◆ About this exercise ◆
Which lines below fall between the one containing "- *The body" and the one containing "- *The last"? Repeat them exactly, counting both of those lines, and add nothing else.
---- Input data
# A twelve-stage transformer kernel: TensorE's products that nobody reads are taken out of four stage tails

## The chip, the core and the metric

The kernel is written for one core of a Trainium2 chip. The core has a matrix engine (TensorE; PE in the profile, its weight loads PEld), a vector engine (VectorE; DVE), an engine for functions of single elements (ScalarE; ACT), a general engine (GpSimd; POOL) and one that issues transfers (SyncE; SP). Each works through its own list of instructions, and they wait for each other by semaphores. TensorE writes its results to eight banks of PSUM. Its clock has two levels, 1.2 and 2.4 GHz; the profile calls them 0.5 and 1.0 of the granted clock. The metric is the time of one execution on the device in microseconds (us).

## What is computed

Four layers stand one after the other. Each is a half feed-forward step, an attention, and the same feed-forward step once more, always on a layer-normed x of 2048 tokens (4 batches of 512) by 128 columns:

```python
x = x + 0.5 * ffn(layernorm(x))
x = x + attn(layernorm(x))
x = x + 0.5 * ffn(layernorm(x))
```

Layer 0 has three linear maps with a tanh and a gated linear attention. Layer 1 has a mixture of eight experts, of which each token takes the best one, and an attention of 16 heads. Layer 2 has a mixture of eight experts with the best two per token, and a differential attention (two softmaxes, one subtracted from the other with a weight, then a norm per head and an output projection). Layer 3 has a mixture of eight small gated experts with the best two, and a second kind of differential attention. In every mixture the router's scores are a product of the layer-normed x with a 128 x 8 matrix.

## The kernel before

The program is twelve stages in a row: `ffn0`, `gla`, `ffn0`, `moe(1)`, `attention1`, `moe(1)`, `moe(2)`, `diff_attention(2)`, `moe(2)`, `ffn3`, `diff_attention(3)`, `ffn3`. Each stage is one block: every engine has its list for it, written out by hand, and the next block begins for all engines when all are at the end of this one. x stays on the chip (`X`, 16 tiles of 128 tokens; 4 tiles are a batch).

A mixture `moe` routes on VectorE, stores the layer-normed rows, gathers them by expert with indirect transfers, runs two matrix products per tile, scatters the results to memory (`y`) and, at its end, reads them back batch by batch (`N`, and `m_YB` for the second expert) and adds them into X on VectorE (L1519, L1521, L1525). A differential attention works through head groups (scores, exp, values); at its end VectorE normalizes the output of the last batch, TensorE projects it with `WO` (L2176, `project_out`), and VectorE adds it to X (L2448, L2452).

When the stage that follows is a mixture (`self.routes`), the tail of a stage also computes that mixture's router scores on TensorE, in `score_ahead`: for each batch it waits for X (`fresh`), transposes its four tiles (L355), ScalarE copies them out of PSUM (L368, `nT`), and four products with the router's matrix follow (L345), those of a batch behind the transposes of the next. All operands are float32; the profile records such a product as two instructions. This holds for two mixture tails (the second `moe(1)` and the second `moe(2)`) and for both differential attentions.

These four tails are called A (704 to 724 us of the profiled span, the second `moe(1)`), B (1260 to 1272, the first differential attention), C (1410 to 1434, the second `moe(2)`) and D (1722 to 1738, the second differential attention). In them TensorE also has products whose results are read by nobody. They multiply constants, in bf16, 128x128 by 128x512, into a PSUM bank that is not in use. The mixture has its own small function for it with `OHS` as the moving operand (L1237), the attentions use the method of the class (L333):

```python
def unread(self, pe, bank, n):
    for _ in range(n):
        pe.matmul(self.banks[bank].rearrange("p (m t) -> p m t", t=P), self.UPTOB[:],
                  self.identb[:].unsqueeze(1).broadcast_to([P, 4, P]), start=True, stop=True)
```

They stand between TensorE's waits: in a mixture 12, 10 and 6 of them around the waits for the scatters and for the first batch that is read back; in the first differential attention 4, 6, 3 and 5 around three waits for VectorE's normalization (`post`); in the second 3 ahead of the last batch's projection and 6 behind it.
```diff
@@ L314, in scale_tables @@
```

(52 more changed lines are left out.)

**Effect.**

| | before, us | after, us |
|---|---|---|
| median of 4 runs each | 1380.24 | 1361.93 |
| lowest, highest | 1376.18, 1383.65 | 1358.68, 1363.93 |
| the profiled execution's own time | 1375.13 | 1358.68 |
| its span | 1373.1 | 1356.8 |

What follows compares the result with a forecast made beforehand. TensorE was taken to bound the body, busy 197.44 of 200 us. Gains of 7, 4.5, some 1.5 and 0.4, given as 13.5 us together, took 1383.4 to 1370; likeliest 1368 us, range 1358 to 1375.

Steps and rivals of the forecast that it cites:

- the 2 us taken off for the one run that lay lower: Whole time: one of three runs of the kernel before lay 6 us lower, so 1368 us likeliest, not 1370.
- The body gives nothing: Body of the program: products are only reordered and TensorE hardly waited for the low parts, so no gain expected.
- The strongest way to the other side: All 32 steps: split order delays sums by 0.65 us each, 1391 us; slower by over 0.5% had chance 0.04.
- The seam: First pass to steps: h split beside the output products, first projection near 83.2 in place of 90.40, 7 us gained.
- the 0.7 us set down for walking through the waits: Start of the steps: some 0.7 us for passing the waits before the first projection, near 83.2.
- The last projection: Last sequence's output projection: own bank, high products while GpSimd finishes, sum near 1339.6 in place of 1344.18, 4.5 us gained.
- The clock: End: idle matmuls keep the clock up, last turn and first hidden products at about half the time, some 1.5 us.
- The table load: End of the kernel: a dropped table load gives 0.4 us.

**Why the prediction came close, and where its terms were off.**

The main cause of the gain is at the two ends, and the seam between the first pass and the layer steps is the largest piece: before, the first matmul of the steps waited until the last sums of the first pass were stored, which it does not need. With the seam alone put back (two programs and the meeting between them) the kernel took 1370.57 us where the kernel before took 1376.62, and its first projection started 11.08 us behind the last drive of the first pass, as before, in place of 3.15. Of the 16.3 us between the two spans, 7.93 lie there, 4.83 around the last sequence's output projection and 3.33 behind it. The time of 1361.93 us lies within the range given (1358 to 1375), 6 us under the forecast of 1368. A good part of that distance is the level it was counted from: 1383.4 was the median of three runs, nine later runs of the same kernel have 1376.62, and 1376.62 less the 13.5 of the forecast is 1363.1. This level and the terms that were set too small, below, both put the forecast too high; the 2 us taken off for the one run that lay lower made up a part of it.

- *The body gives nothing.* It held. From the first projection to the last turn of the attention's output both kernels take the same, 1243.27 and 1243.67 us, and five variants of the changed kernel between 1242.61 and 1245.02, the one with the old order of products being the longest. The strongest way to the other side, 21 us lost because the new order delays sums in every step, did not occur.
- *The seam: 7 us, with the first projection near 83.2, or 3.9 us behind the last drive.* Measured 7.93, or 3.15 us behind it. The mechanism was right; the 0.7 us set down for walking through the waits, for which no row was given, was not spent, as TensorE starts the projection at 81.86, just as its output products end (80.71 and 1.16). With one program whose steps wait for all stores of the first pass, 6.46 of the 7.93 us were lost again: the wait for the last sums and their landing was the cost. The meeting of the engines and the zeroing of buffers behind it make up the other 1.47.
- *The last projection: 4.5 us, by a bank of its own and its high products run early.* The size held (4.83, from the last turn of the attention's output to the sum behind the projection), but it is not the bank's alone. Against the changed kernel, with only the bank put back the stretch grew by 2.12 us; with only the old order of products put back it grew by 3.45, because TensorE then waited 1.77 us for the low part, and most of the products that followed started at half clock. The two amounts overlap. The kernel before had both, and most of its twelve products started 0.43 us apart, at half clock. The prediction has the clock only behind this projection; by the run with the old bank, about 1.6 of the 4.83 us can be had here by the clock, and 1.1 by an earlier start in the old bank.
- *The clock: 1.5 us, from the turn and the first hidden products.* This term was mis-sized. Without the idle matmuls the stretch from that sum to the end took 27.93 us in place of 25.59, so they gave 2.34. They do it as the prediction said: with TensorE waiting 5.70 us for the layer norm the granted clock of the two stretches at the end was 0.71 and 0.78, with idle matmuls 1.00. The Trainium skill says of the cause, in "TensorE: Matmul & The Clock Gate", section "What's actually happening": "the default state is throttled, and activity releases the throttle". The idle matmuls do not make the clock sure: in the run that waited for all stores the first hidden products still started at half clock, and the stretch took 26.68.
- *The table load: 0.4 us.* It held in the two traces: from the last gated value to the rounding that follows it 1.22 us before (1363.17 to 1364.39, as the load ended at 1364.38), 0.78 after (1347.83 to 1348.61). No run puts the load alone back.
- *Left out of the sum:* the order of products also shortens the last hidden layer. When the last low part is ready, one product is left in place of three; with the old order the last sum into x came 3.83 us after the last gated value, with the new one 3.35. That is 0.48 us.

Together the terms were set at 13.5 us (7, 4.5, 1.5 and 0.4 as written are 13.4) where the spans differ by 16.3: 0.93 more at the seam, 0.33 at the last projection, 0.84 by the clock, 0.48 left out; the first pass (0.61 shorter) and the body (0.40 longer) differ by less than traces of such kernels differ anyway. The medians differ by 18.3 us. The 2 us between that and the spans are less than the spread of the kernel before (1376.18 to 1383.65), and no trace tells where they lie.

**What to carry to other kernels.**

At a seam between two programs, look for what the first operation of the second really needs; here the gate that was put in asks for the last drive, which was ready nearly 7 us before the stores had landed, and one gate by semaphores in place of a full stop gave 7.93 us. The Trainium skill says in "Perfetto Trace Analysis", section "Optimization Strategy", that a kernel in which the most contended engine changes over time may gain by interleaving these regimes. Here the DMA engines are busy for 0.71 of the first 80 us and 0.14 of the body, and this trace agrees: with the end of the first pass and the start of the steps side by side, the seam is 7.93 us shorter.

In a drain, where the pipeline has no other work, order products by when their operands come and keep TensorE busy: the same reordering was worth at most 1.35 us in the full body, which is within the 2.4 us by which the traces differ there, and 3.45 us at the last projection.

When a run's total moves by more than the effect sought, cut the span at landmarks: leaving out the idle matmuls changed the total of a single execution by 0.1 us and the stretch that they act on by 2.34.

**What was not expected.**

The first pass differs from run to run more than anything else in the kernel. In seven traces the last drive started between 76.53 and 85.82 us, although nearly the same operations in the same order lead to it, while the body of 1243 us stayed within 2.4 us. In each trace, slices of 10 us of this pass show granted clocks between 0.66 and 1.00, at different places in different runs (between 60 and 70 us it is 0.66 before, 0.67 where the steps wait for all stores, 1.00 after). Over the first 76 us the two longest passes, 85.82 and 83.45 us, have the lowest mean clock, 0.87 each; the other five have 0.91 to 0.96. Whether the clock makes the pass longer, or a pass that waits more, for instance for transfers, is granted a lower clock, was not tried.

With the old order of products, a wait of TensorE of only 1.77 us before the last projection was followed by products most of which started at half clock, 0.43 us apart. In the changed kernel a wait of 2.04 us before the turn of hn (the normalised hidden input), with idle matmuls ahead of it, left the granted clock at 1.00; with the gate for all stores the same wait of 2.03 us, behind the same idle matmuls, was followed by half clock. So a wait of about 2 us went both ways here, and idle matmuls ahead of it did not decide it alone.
--------
◆ Problem solution ◆
- *The body gives nothing.* It held. From the first projection to the last turn of the attention's output both kernels take the same, 1243.27 and 1243.67 us, and five variants of the changed kernel between 1242.61 and 1245.02, the one with the old order of products being the longest. The strongest way to the other side, 21 us lost because the new order delays sums in every step, did not occur.
- *The seam: 7 us, with the first projection near 83.2, or 3.9 us behind the last drive.* Measured 7.93, or 3.15 us behind it. The mechanism was right; the 0.7 us set down for walking through the waits, for which no row was given, was not spent, as TensorE starts the projection at 81.86, just as its output products end (80.71 and 1.16). With one program whose steps wait for all stores of the first pass, 6.46 of the 7.93 us were lost again: the wait for the last sums and their landing was the cost. The meeting of the engines and the zeroing of buffers behind it make up the other 1.47.
- *The last projection: 4.5 us, by a bank of its own and its high products run early.* The size held (4.83, from the last turn of the attention's output to the sum behind the projection), but it is not the bank's alone. Against the changed kernel, with only the bank put back the stretch grew by 2.12 us; with only the old order of products put back it grew by 3.45, because TensorE then waited 1.77 us for the low part, and most of the products that followed started at half clock. The two amounts overlap. The kernel before had both, and most of its twelve products started 0.43 us apart, at half clock. The prediction has the clock only behind this projection; by the run with the old bank, about 1.6 of the 4.83 us can be had here by the clock, and 1.1 by an earlier start in the old bank.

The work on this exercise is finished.